Exercise prompt:
Go line by line through the entries below and copy those containing the string "bitcast".

:: Records ::

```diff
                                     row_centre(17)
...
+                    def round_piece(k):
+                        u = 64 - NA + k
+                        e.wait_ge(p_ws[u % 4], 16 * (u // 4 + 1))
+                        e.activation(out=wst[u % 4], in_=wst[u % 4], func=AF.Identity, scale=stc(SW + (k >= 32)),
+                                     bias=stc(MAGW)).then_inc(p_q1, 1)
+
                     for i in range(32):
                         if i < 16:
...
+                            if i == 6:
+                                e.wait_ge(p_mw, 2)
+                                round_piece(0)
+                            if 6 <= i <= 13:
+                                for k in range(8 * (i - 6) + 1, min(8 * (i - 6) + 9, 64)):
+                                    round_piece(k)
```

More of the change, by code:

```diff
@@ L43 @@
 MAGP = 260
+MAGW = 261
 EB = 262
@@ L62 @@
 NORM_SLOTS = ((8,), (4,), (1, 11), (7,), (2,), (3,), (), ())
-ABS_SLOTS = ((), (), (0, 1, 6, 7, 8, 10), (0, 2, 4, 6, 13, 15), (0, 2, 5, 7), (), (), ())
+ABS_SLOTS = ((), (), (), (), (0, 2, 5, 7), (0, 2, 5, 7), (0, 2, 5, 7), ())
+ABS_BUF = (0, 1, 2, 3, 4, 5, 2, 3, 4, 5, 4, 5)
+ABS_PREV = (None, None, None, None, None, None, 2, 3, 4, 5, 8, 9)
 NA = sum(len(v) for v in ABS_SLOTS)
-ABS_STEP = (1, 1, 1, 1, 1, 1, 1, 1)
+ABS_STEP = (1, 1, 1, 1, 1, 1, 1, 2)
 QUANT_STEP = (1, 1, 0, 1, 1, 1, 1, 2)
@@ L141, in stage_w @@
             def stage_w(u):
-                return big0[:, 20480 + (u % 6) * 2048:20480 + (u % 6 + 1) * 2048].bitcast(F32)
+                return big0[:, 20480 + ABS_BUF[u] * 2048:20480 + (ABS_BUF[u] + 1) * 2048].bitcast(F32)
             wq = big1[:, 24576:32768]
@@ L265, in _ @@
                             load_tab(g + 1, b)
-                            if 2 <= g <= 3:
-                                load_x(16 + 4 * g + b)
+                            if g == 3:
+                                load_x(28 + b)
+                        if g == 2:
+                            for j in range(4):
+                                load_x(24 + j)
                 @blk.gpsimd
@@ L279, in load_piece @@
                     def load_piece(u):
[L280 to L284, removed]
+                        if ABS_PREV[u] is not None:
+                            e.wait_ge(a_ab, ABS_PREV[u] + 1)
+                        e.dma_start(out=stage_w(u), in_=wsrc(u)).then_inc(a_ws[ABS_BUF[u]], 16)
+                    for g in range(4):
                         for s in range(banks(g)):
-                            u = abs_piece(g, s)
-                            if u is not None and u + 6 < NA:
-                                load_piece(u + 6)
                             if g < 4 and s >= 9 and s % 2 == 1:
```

:::
:: Records ::

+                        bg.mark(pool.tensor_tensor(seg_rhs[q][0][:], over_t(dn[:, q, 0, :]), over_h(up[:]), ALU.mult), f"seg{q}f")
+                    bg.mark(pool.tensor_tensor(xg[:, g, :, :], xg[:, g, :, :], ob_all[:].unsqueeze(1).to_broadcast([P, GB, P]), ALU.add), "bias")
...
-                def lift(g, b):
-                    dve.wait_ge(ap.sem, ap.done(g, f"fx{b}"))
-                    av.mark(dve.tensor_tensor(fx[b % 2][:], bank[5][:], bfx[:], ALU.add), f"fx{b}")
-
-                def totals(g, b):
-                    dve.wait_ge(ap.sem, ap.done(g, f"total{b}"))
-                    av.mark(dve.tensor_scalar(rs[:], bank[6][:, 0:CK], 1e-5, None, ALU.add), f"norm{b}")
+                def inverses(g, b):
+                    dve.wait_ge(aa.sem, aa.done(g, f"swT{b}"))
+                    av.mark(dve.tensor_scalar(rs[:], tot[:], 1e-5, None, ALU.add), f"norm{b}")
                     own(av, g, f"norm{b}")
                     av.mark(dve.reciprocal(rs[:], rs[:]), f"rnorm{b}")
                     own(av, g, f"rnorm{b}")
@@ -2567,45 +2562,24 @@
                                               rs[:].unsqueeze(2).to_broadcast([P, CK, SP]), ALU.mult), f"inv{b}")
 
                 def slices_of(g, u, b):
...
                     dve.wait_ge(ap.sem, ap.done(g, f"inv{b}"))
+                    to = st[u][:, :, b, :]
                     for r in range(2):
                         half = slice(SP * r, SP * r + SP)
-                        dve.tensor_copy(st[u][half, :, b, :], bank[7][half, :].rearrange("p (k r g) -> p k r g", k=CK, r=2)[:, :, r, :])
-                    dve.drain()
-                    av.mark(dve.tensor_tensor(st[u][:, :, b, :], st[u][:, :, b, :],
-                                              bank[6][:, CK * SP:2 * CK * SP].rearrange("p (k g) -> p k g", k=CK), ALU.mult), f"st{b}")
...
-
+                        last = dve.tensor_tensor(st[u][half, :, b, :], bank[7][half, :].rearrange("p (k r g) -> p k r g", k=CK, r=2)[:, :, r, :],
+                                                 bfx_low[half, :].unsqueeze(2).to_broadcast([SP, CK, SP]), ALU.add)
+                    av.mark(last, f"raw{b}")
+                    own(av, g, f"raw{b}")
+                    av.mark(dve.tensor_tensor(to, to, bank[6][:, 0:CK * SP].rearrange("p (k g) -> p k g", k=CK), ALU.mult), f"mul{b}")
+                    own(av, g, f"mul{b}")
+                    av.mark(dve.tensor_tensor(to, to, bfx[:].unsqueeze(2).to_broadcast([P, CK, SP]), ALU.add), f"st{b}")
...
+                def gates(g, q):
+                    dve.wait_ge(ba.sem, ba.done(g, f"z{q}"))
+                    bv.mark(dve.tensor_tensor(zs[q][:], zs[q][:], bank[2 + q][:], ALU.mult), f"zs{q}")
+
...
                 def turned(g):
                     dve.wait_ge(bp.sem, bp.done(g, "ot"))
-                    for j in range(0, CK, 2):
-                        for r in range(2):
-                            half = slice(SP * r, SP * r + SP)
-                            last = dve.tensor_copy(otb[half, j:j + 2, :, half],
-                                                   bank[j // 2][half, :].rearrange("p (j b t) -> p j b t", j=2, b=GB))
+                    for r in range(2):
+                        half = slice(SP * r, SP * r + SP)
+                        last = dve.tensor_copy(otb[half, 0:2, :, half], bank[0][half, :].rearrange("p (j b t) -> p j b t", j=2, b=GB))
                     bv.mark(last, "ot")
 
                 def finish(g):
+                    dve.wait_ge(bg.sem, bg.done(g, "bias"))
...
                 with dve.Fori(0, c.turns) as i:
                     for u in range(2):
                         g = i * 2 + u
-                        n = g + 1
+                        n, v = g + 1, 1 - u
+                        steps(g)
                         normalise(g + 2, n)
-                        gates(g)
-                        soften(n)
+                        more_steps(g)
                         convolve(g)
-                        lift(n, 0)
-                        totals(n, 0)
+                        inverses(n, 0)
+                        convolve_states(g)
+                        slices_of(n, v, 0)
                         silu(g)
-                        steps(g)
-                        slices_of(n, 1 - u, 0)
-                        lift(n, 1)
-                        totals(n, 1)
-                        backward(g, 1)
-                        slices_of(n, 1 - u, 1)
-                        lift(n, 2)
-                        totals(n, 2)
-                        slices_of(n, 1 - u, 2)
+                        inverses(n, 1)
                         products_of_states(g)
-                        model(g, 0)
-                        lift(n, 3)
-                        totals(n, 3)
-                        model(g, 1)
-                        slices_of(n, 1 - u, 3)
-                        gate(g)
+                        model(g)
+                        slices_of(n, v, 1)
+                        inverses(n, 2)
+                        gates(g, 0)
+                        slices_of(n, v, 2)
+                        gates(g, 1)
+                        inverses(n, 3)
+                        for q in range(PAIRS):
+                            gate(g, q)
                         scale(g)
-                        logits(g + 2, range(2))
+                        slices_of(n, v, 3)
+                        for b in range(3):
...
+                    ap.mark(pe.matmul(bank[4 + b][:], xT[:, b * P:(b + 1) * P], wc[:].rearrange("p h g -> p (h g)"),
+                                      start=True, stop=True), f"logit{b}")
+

:::

Answer to the problem:
-                return big0[:, 20480 + (u % 6) * 2048:20480 + (u % 6 + 1) * 2048].bitcast(F32)
+                return big0[:, 20480 + ABS_BUF[u] * 2048:20480 + (ABS_BUF[u] + 1) * 2048].bitcast(F32)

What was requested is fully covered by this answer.